6. Detecting Emotions: Apple, Google, Facebook, Affectiva
Technology giants Apple, Facebook and Google—along with specialized startups, such as Affectiva—have already started analyzing your pictures and social media posts to gauge your emotions at the time that you published them. In a controversial 2014 study, Facebook used machine learning to classify social media posts based on their emotional content and found that positive and negative posts are contagious and allow emotions to essentially spread through social media.
Apple and Google are finding ways to detect and use emotion. Apple, which acquired a firm Emotient in 2016, uses emotion tracking for its Animoji and Face ID technologies to capture and classify facial expressions. Google uses emotion recognition to classify images and offers the technology to developers through its Cloud Vision API.
Marketers are salivating over the potential of automatically detecting the emotional state of consumers checking out products, while some technologists argue that emotionally-aware machines—such as a car that can detect road rage in a driver—are the future.
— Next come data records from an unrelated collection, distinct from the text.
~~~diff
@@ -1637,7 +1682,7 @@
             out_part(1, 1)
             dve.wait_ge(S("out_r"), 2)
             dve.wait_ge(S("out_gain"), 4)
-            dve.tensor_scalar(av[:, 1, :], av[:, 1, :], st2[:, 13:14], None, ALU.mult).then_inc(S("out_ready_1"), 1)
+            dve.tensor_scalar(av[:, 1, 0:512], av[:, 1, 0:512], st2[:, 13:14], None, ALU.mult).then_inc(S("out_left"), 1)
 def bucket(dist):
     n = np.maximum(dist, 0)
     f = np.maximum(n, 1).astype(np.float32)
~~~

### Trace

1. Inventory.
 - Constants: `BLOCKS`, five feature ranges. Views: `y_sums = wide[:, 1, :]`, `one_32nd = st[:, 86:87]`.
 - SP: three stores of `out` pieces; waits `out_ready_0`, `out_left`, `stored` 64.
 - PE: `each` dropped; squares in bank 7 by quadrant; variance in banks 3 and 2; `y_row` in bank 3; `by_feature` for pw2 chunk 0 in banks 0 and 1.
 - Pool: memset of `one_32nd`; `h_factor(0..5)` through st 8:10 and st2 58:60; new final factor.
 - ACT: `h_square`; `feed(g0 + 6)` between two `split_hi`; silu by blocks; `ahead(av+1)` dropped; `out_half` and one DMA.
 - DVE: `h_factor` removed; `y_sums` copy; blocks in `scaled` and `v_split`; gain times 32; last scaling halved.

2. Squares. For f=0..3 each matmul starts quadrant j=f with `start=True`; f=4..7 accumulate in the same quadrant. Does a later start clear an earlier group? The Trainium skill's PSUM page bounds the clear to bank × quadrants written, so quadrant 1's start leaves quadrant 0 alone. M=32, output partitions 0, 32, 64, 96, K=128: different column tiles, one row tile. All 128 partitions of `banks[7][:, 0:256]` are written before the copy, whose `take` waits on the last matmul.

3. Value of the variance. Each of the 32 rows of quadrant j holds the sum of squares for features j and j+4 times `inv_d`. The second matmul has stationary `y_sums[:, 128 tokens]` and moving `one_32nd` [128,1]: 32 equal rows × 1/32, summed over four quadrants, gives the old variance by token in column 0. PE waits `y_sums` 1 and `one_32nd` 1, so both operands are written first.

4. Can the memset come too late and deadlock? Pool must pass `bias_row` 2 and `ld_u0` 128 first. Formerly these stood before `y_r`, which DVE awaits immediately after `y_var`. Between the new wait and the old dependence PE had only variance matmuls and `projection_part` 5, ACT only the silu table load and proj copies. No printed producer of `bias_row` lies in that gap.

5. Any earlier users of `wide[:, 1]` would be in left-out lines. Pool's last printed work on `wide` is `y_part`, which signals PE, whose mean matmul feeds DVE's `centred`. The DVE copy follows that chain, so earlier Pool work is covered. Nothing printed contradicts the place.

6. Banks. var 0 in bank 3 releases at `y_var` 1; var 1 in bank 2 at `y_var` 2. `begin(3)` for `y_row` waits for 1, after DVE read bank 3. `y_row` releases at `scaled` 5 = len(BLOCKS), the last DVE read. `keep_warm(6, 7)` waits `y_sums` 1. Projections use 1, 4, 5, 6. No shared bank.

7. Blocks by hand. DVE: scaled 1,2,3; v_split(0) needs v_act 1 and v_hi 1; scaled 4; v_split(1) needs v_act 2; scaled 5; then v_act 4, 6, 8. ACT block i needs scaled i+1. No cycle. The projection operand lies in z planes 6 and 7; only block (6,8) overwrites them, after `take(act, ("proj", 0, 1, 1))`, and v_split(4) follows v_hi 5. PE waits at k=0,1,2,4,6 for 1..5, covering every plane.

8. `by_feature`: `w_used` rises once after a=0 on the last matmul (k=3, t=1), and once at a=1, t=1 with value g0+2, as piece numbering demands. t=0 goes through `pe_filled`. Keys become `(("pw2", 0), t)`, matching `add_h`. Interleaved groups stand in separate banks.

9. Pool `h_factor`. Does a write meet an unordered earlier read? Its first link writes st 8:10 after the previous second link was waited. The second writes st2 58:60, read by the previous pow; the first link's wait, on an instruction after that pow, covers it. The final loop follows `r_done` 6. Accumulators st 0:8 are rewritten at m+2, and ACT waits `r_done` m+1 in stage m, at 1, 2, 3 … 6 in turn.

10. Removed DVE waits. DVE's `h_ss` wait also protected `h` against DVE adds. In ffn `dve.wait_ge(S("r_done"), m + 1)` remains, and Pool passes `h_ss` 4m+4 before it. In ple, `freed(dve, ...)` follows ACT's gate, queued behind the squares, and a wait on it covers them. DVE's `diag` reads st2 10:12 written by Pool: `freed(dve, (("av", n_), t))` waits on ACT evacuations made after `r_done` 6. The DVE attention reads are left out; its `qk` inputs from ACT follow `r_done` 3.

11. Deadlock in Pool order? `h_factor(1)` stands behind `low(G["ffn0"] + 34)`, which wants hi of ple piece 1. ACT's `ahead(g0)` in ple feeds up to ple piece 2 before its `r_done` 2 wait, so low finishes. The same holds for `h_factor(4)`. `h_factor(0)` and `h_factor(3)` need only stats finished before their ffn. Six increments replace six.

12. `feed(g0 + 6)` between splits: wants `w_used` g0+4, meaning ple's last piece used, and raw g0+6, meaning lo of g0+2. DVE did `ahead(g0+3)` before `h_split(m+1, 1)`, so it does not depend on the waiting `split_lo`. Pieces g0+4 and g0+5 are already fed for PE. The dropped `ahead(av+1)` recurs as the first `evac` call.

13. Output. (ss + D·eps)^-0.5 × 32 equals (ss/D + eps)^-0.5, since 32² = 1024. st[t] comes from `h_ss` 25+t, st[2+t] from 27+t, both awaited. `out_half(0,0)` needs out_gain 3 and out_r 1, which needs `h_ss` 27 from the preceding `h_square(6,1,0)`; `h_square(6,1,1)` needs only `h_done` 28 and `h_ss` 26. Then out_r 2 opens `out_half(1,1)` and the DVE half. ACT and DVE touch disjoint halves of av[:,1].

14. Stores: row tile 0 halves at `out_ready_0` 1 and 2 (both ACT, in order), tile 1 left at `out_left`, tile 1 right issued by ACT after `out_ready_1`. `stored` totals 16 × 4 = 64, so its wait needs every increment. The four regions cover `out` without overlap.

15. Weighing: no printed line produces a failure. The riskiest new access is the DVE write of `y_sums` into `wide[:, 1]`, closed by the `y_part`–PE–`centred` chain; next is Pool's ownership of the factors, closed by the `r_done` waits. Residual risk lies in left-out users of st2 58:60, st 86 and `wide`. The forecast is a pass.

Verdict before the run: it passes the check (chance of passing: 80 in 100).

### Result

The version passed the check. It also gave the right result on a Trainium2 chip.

MIT-incubated startup Affectiva, for example, has analyzed 6.5 million faces to detect emotion for a variety of applications.
7. Tracking your location: Mobile Phones, License Plates, Electronic Toll Devices
Your location throughout the day can easily be tracked through the device that most people carry at all times: Your smartphone. When smartphones connect to the network of base stations, the information is registered with the cellular provider. In 2011, a politician in Germany obtained the tracking data from his provider and mapped out six months of his movement.
Other apps may also collect information on your location, whether it is needed or not.
Yet, companies collect location information in other ways as well. Automated license plate readers (ALPRs), for example, are used by law enforcement in investigations and by firms to hunt down repossessed vehicles.
"Taken in the aggregate, ALPR data can paint an intimate portrait of a driver’s life and even chill First Amendment protected activity," the EFF stated in an analysis of the issue. Since license plates are required, "it’s particularly disturbing that automatic license plate readers are used to track and record the movements of millions of ordinary people, even though the overwhelming majority are not connected to a crime."
Users of EZPass and other automated toll devices are also giving up their locations. In October, an investigation discovered that the New York City Department of Transportation had used EZPass transponders to track traffic in Manhattan.
The current data economy and lack of consumer-focused privacy legislation has led to a free-for-all in the market, where companies create services that can act as lures to attract consumers and convince them to allow companies to use their data, often without realizing it. There needs to be a new covenant between consumers and Internet companies, said EFF's Gebhart.
"Defaults should serve user privacy, not the advertisers," she said.